Но бунтарь-святотатец не разрушал православную истину, а дополнял и обогащал ее из древнего лона познания. Ибо его настоящее прозрение было не в кощунственном взрыве Курской богоматери, но в последовавшем осознании необъятной мощи движущих сил - энергий ветра и электричества. Овладеть ими, а не дерзить древним символам, стало его жизненной миссией.
И в годы несказанных смут - революций, народных бурь, войн и разрух - росток этого бесценного знания питала невидимая нить, протянувшаяся от искр первых мыслителей-одиночек. На полдороге между Уфимцевым-безумцем и победным торжеством грядущей научной мысли встретился посредник Николай Антимонов.
Это был уже не бунтарь в облике провидца, но педант и хранитель знания. Он воспитывал юные умы в лоне народоведения, открывая им красоту и хрупкость родной земли. Даже в огненный ад Великой Отечественной Антимонов вел своих питомцев для малых, но бесценных открытий вдоль речных русел - тех самых жизненных артерий России, что столетиями питали души ее лучших сынов.
Так, соединив невидимыми узами столетия и поколения, эстафета вечного любомудрия в России была передана дальше. Ибо в начале нового, двадцать первого века пришло время последнего, решающего рывка человечества к обузданию энергий земли и ветра.

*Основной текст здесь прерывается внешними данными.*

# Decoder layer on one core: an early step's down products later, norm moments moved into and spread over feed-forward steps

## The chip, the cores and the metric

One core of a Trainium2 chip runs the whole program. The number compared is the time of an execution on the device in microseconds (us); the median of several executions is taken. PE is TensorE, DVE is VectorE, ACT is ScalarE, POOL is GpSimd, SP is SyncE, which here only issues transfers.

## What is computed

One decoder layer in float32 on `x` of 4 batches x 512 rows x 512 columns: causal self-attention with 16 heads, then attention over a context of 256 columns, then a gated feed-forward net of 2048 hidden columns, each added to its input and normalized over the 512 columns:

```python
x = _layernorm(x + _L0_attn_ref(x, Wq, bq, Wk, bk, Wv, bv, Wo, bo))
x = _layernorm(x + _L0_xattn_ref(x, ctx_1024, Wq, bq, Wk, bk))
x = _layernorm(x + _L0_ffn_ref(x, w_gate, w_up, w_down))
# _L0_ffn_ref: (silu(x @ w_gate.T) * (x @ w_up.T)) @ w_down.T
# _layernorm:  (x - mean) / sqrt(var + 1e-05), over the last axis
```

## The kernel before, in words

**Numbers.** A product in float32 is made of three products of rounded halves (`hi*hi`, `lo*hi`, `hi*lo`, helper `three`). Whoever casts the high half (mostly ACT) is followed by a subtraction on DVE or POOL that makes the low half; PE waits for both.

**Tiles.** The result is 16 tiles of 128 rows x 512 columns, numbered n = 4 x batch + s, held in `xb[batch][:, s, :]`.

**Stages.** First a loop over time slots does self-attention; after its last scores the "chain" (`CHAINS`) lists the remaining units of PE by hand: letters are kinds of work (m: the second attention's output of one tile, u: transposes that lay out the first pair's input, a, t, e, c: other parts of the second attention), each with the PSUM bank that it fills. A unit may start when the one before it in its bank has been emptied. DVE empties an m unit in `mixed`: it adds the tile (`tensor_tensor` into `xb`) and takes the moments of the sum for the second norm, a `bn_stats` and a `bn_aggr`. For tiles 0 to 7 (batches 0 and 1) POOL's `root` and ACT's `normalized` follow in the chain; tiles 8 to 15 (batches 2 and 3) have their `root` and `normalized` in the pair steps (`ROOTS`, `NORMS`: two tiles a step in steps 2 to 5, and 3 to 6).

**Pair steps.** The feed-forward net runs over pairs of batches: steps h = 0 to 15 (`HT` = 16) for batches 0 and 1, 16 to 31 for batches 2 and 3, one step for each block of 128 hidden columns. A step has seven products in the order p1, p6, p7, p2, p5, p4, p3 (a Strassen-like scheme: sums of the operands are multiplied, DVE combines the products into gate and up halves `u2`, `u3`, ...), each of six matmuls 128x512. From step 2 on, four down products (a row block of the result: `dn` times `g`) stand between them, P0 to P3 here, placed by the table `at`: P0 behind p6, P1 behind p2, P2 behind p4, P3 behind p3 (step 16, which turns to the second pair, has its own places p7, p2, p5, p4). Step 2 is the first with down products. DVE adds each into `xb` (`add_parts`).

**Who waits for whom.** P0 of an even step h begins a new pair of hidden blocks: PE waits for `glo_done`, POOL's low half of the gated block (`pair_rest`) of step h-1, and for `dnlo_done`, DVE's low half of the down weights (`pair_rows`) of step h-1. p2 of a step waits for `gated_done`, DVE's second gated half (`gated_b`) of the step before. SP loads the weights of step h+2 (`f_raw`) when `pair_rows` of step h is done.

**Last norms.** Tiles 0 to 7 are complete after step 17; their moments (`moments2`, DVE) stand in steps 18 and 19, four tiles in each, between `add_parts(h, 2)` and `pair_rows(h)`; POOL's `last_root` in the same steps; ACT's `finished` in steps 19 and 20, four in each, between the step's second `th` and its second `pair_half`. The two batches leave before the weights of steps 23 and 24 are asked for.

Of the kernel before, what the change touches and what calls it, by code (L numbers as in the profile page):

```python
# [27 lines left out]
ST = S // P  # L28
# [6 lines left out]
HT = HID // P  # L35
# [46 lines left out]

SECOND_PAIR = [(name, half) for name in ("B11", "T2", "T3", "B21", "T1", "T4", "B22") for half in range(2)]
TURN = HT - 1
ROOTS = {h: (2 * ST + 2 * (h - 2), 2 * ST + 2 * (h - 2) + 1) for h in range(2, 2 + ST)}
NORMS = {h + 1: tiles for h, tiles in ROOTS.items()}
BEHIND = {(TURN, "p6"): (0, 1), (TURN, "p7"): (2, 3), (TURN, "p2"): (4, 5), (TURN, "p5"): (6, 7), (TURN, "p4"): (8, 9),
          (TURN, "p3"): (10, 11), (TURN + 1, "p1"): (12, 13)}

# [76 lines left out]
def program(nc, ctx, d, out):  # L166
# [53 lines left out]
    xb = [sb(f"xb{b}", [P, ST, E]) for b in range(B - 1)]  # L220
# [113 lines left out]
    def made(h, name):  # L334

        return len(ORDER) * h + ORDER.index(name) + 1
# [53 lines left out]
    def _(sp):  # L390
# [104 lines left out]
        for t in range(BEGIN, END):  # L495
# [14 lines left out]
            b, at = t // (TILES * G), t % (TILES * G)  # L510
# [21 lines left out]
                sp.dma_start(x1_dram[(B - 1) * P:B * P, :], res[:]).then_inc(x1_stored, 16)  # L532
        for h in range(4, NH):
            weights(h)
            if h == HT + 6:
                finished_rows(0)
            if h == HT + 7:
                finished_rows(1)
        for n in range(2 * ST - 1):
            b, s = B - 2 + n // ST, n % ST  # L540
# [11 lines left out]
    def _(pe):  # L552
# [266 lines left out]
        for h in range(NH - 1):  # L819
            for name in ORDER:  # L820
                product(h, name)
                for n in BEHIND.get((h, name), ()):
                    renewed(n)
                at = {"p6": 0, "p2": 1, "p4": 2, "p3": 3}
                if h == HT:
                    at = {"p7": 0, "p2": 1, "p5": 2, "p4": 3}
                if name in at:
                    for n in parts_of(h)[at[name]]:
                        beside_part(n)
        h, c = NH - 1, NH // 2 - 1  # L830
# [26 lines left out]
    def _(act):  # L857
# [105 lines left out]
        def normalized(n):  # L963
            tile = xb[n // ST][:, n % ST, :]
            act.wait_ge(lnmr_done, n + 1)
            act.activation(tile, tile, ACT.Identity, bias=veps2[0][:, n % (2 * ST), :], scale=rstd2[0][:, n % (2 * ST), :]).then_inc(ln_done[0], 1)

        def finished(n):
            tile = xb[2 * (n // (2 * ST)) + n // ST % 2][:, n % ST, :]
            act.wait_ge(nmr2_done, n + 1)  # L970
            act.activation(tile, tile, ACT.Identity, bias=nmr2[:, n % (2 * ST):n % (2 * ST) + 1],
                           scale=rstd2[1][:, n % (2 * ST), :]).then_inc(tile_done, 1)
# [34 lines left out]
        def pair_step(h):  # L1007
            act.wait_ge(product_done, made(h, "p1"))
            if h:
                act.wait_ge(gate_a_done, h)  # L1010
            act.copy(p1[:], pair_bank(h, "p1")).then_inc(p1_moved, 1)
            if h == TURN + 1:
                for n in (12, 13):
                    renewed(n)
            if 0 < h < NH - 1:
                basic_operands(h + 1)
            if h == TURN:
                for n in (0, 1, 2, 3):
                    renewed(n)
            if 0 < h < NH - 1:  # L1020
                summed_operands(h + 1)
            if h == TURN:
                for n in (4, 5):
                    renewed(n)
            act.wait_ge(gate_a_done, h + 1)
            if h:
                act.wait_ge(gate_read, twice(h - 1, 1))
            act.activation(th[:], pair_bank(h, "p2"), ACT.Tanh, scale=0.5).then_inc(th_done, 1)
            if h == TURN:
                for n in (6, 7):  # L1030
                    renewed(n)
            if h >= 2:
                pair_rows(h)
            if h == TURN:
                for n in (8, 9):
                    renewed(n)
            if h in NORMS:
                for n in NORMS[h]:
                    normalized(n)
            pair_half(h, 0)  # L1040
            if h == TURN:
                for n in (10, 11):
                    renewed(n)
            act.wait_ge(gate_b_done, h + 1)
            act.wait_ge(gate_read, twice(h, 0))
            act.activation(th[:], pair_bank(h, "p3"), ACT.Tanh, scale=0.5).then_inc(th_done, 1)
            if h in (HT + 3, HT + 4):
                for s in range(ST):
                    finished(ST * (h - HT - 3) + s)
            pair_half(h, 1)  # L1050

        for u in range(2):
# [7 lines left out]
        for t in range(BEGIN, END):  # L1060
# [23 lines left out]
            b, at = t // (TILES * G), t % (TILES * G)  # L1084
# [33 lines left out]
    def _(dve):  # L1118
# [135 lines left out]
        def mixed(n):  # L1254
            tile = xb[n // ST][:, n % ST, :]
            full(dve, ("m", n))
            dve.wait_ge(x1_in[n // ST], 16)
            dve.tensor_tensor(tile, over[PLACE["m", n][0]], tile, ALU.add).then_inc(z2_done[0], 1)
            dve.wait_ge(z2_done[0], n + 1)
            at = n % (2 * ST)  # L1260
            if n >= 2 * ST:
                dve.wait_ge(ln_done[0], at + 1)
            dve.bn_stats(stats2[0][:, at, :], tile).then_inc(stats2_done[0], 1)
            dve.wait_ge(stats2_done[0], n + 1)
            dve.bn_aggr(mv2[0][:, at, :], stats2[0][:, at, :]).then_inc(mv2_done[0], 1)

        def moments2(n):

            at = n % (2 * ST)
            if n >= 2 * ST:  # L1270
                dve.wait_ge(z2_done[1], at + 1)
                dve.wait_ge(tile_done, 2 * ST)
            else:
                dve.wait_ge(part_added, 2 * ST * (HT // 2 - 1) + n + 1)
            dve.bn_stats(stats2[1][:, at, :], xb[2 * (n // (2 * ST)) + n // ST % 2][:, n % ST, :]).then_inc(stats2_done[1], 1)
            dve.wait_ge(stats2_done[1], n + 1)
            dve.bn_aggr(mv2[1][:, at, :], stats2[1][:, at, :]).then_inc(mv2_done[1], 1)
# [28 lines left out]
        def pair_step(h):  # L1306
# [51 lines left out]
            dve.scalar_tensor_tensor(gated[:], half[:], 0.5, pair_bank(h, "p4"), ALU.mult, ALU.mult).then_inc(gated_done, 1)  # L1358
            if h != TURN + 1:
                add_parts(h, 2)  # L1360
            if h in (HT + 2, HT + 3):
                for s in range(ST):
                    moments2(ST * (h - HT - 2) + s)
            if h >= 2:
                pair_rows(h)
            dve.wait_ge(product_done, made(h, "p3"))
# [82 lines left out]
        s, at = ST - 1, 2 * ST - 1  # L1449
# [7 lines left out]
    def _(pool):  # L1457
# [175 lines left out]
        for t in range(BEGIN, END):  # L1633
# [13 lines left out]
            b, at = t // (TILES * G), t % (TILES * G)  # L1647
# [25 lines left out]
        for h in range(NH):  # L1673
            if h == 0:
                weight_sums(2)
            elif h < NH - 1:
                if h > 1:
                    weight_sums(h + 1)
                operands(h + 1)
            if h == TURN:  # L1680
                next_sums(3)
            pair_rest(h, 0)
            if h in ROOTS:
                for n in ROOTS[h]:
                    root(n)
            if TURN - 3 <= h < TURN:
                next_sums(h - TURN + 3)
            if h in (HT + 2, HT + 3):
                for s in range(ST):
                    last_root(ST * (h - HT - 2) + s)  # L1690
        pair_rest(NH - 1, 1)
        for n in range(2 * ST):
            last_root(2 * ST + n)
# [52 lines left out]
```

Над бескрайними евразийскими просторами гигантские ветроустановки воздвигают свои лопасти, подобно крылатым богатырям. Они вобрали в себя все диковинные замыслы Уфимцева и его предшественников. А под их мерным гулом разливается безбрежный энергетический поток, питающий и обогревающий целые краи и веси.
И все же, в беспокойные вечера, затихая у мерцающего экрана, каждый россиянин порою погружается в невидимый диалог с воистину бессмертным знанием. Ибо там, средь цифровых интерактивных моделей струятся все те же, некогда запечатленные умами Семеновыми и Уфимцевыми, роскошные вихревые спирали - видения, покорявшие гениев и безумцев на протяжении столетий...
Так, знание и мечта, взаимно накапливая и обогащая друг друга в русле одной семейной саги, создают в итоге живой, текучий синтез. Озарение же следует не гениальной вспышке, но долготерпению души, неподвластной времени. И порой даже в новейших инженерных визуализациях мелькает очертаниями крылатый диск - причудливый "сфероплан", что некогда парил в пророческих грезах запутавшегося отщепенца Анатолия.
Ибо в России вечно гнездится обетованный зов - тревожный вихрь Познания. То обескураживающий и роняющий в безумие, то ведущий в неведомые выси. Но непременно - вечно беспокойный, неистребимый и бессмертный...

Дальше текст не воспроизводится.